他们的关系一直都不算融洽,哪怕前段时间因为他单方面的愧疚,让自己的态度好了一些,但在孙覆洲眼里,沈垣那边应该是没有什么改变才对。
但想到这一层后,孙覆洲又反应过来,自己好像一直不大清楚沈垣是怎么看待他的。
一个警察,他应该是避之不及的吧……
他看了一眼正在专心点外卖的沈垣,沉默专注地样子,好像下一秒就会点出一桌满汉全席。
沈垣并没有怎么避着他,反而还有点……阴魂不散。
孙覆洲犹豫了两秒说:“别点太多了,我不饿。”
沈垣端着杯子喝了两口,再放下来时,杯子里的酒已经见底了:“不是怕你饿。”
孙覆洲刚觉得自己有点自作多情,荡漾的心神稳了下来,紧接着,沈垣又说了一句:“光喝酒对胃不好,给你买了护肝片。”
“……”
孙覆洲抬手,将杯子里的酒一饮而尽。
酒精从喉咙里划过,穿过胸膛,好像转了个弯,淹进了心里。
沈垣沉默了两秒,劝道:“……你别喝太快。”
孙覆洲一边将自己和他的杯子都倒满,一边没好气地反问:“你管那么多干嘛?”
说喝酒的是你,自己一个人在那喝的也是你。
想着想着就毛了,孙覆洲又把杯子里的酒一口喝干净了:“赶紧吧,我明天还要上班。”
沈垣想起来这位大爷脾性向来乖张,真计较下去俩人指不定要干架,只好跟他一样把杯子里的酒喝完了。
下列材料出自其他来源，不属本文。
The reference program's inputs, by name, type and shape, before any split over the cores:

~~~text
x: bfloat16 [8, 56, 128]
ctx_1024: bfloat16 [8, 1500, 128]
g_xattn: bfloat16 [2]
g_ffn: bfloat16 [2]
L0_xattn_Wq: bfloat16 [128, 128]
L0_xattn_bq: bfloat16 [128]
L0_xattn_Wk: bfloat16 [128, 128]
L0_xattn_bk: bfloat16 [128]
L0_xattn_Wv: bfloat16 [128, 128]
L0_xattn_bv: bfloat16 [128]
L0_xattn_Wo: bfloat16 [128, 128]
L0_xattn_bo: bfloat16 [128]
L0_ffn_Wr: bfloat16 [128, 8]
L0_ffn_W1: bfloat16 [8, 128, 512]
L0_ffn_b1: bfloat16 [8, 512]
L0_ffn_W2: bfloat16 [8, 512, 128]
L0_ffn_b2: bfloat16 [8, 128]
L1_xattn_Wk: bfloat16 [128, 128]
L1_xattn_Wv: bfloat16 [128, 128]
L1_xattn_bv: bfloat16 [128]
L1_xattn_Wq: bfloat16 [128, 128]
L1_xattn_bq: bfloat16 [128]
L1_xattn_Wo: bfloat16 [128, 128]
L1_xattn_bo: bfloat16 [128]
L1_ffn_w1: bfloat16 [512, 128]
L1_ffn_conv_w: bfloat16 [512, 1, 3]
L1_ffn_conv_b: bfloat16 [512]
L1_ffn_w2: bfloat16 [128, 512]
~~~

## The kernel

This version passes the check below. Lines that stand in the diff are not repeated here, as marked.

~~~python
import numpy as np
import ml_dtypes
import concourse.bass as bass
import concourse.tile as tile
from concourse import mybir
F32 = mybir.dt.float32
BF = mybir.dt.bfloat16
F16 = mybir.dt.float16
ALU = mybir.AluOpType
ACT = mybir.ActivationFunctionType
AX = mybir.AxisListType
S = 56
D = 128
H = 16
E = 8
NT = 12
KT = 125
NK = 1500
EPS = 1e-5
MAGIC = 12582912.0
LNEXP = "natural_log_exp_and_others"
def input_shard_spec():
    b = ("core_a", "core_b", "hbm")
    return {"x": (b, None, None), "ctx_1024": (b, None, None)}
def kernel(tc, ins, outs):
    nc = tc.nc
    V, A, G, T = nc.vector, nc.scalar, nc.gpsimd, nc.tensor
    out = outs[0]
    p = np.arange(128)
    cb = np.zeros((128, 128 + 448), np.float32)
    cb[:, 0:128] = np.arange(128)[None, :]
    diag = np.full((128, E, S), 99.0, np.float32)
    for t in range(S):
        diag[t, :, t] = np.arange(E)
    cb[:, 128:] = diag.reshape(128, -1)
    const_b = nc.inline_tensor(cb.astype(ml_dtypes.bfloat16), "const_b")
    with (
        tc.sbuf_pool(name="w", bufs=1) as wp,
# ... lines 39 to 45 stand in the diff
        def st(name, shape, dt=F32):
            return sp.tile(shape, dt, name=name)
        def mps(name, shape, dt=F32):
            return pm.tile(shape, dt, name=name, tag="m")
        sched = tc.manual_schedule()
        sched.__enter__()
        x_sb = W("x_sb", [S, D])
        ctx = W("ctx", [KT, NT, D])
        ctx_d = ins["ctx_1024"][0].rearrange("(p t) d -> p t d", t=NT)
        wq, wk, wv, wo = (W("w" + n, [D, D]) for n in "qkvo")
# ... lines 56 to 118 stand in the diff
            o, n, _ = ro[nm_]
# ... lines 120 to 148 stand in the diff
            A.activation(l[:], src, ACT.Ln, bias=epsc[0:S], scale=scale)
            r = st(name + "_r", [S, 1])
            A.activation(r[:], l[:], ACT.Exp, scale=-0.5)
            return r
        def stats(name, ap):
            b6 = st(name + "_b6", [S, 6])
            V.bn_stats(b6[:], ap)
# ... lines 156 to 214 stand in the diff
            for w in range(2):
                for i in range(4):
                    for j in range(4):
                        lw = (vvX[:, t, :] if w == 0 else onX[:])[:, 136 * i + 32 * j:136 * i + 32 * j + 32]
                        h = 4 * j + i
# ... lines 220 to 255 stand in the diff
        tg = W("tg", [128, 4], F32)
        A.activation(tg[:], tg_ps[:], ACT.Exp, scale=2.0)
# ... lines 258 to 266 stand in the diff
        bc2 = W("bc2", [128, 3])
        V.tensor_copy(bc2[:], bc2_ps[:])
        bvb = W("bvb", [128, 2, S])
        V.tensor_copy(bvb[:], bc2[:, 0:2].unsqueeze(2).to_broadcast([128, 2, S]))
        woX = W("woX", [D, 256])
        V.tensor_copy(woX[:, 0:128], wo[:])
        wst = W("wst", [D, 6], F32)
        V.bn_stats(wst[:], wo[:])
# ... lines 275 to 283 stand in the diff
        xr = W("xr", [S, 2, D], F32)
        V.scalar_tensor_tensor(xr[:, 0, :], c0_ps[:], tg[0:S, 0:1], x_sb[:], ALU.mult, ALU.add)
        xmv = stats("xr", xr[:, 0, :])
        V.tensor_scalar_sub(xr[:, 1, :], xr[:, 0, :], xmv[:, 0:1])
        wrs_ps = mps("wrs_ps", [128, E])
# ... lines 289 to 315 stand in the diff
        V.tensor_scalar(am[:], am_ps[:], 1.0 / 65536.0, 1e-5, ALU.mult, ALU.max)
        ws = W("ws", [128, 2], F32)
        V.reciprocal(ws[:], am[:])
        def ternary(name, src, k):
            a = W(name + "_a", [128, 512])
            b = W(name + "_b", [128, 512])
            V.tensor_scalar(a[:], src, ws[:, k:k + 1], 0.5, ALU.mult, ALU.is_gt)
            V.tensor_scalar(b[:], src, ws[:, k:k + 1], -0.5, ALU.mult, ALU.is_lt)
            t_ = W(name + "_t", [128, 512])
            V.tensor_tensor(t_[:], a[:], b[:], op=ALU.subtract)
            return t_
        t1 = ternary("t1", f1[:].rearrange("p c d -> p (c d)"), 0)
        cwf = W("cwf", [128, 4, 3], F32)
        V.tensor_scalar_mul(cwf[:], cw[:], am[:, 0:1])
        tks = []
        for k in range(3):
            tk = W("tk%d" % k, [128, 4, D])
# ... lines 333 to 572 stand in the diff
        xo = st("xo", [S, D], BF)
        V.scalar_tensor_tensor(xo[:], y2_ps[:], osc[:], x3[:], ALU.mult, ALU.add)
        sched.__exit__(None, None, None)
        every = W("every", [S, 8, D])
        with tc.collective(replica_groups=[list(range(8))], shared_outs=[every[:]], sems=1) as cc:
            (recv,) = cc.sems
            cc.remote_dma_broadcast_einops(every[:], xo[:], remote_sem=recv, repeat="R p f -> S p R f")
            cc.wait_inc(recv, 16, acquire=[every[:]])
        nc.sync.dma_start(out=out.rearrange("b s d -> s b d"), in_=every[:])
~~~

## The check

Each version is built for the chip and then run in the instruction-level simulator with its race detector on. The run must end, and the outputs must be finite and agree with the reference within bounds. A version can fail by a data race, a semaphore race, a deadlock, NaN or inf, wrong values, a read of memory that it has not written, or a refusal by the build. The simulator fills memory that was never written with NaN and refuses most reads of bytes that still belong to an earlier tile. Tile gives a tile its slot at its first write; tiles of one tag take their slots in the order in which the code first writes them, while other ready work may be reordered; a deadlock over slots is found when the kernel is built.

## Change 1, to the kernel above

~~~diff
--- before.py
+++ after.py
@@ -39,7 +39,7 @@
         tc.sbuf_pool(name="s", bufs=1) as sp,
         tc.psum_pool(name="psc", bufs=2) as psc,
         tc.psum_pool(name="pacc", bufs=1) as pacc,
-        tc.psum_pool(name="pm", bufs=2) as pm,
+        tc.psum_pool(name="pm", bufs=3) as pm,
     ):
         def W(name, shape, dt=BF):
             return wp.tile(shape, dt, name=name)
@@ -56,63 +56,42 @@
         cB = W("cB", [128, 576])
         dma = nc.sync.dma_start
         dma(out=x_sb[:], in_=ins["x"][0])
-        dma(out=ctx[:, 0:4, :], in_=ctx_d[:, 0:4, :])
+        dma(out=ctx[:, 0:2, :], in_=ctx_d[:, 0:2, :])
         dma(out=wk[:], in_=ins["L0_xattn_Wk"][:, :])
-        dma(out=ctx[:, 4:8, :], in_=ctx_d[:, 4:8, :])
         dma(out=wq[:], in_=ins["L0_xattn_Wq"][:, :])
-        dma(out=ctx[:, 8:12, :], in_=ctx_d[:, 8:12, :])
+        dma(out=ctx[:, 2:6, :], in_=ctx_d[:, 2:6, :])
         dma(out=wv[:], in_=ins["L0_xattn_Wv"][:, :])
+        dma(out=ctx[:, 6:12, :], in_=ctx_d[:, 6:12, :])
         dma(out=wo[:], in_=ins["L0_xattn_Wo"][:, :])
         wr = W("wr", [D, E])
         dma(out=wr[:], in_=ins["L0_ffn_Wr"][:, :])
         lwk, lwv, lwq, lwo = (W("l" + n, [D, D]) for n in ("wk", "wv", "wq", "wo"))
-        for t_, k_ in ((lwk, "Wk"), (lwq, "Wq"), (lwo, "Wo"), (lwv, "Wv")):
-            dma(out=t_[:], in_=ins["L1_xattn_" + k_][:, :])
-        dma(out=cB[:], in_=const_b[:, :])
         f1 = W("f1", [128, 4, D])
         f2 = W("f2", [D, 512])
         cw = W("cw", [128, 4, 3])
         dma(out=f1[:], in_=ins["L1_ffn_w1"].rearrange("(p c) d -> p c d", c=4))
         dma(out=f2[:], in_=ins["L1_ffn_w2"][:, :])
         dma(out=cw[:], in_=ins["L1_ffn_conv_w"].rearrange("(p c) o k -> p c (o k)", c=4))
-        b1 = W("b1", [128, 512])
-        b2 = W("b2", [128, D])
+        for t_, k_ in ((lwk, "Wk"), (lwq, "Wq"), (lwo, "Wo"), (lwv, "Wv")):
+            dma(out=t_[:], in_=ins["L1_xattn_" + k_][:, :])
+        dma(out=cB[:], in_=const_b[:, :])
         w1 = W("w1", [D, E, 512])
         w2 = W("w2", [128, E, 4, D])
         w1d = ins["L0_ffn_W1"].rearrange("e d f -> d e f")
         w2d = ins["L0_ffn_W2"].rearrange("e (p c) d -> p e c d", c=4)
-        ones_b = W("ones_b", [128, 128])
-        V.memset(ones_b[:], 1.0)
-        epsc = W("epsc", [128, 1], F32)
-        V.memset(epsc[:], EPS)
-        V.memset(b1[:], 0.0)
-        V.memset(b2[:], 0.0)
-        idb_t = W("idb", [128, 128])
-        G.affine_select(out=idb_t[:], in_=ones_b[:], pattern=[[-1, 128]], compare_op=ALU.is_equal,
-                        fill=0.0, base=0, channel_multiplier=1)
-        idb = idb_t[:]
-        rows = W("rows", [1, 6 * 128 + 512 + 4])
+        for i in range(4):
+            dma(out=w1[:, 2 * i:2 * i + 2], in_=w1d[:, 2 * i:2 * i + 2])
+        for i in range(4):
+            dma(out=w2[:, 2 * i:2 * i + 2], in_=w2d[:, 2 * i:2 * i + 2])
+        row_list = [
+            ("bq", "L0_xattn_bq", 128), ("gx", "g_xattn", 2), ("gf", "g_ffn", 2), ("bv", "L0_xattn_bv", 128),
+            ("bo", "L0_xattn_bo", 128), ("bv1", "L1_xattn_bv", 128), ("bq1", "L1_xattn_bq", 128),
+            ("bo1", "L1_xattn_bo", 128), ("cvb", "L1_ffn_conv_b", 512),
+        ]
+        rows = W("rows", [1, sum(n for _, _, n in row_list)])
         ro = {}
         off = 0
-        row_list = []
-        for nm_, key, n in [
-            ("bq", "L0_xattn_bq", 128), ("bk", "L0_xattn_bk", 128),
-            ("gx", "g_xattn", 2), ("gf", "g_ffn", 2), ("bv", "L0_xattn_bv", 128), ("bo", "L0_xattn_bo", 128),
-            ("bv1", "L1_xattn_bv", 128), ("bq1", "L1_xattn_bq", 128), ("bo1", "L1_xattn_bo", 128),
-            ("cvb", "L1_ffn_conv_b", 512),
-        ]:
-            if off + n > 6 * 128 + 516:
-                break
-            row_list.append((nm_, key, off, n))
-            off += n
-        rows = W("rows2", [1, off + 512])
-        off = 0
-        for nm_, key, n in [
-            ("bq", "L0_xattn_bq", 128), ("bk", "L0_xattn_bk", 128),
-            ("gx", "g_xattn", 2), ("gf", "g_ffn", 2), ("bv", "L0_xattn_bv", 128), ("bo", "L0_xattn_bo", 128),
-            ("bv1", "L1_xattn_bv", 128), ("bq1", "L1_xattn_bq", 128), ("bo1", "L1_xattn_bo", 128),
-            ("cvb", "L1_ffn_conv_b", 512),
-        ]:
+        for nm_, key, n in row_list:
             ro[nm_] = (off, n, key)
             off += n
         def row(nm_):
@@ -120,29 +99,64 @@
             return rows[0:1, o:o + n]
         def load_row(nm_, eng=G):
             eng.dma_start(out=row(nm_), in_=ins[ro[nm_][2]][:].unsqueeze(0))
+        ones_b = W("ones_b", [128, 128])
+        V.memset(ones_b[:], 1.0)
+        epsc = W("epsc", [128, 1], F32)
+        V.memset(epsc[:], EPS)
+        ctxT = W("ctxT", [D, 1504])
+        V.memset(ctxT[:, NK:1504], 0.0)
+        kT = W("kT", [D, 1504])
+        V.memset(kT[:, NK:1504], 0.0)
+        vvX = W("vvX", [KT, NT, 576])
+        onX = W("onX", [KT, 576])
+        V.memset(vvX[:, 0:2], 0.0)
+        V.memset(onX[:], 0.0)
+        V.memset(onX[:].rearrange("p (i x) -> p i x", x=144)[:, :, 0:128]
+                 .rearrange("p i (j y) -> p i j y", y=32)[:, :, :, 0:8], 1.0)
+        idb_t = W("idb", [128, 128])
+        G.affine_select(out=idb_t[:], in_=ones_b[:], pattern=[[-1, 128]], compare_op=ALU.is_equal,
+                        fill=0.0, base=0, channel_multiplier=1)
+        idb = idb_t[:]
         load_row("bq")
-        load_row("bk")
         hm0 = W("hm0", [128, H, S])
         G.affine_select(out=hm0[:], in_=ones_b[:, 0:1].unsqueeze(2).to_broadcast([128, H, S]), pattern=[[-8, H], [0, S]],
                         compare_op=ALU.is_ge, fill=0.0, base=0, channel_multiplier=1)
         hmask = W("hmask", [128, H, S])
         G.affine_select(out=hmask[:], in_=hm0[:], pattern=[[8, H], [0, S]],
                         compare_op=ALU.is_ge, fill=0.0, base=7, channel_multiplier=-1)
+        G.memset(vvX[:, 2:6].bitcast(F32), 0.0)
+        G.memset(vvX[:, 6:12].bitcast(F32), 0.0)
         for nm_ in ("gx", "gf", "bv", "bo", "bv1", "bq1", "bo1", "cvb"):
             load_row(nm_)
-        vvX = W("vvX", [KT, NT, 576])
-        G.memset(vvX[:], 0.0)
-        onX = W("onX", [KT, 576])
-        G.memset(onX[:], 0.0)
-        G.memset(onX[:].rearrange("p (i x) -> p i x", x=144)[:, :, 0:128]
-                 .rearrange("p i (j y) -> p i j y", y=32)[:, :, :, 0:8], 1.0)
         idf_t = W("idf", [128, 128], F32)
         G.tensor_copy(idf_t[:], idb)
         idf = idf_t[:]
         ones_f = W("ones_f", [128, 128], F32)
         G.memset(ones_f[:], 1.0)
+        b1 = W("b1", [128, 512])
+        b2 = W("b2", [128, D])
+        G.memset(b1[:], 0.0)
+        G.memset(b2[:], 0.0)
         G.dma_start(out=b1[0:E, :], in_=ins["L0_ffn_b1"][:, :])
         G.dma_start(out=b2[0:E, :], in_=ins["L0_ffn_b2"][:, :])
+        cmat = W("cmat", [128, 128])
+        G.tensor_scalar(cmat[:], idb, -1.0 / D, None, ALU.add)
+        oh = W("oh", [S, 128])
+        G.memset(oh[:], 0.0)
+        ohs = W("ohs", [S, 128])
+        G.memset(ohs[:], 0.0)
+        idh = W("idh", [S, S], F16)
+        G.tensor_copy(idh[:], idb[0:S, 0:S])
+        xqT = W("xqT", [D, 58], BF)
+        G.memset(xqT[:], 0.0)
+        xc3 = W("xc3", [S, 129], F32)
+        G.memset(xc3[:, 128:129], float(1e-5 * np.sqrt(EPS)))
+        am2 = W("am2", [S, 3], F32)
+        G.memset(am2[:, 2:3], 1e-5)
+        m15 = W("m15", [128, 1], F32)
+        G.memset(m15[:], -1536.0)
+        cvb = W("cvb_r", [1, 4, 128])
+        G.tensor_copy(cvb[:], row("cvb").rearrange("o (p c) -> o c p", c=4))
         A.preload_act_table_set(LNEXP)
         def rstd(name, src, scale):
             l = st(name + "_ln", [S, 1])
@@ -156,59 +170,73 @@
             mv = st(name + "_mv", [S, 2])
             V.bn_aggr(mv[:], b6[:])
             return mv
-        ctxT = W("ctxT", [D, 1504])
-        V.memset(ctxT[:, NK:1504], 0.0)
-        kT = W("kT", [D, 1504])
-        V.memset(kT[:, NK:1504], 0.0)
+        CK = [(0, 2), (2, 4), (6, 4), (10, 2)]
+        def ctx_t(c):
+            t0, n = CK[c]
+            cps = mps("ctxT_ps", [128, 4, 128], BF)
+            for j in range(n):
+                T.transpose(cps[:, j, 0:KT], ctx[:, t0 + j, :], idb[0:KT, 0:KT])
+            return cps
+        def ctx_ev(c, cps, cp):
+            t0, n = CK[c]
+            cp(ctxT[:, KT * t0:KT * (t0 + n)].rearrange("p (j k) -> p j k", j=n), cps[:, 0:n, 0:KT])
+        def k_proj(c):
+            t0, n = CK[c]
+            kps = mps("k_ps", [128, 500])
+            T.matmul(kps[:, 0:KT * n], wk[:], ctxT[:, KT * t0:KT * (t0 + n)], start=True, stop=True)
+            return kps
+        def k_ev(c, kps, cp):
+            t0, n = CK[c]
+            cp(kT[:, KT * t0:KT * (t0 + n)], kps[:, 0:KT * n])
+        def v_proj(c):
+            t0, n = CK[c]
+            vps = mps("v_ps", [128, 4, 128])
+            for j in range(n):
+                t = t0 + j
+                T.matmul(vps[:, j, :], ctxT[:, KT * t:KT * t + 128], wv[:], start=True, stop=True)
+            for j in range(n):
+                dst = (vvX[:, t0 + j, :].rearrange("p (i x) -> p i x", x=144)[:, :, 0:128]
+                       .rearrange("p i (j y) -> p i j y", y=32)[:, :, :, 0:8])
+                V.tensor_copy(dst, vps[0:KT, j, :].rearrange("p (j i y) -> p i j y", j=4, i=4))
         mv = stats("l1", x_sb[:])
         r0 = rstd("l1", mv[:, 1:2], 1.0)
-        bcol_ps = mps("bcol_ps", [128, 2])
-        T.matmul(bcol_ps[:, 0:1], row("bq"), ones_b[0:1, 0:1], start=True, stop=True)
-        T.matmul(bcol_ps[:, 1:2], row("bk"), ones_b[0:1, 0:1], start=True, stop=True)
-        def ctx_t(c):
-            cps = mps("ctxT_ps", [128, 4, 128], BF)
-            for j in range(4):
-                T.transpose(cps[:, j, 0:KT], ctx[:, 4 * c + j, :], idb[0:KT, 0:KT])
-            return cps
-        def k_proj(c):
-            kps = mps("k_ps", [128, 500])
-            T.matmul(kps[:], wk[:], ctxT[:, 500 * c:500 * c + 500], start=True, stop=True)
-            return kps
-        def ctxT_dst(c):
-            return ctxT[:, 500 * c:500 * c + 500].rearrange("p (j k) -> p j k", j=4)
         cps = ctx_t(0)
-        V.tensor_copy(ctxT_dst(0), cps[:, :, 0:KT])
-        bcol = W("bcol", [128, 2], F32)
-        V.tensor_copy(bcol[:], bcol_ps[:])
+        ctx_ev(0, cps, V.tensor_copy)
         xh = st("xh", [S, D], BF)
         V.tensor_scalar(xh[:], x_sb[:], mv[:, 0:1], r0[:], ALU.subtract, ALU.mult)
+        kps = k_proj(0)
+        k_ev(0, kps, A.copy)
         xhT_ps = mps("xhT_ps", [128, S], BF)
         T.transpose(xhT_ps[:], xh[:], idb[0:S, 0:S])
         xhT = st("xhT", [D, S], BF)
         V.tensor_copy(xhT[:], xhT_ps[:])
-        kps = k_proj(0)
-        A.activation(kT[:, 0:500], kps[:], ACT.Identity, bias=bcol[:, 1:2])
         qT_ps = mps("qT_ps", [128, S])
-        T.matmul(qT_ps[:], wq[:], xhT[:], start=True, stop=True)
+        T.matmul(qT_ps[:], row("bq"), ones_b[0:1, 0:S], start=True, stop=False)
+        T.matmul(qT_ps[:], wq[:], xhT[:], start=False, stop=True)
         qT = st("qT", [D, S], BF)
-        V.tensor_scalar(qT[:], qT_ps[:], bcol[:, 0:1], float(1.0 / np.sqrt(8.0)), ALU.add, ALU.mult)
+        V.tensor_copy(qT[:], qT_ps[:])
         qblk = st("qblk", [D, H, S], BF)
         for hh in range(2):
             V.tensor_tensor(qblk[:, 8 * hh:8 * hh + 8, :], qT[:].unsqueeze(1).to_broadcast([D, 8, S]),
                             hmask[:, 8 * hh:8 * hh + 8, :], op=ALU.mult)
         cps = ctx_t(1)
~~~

外卖已经下单,沈垣就把手机丢在了一边,想着得找个话题:“你们今天……找到那个小姑娘的尸体了?”
张佳丽的事让孙覆洲冷静了下来:“你怎么知道?”
沈垣以为他在怀疑:“樰城小报上有写,一个女高中生在某青年旅馆被割喉。”
一想到张佳丽的死可能和王琴琴有关联,孙覆洲就不大愿意跟沈垣说,前不久沈垣那副失魂落魄的样子他还历历在目,这时候说这个无异于是再扫兴。
于是他搪塞了两句:“案子还在查,你就别问这么多。”
虽然他是随口搪塞,但沈垣就真没问了。
外卖送过来还需要几十分钟,沈垣还是决定给他下点儿面垫垫肚子,毕竟这些酒都比较烈,孙覆洲喝酒架势又大,两人要是真这么一直干喝,估计等不到外卖来就都得醉了。
沈垣走进厨房,研究了冰箱里仅剩的食材:“家里还剩俩番茄,给你做个番茄鸡蛋面了啊。”
孙覆洲一边刷着手机一边喝酒,酒精逐渐让人神经放松,他懒懒地嗯了一声,也没管人在厨房听没听到。
沈垣望了一眼沙发上露出来的半个毛茸茸的头顶,抿了抿唇,将食材拿了出来。
洗番茄,切番茄,打鸡蛋,筷子跟碗发出的敲击声极其规律,配合灶火煮水的呼呼声与滋滋声,构建了一个格外温馨的氛围。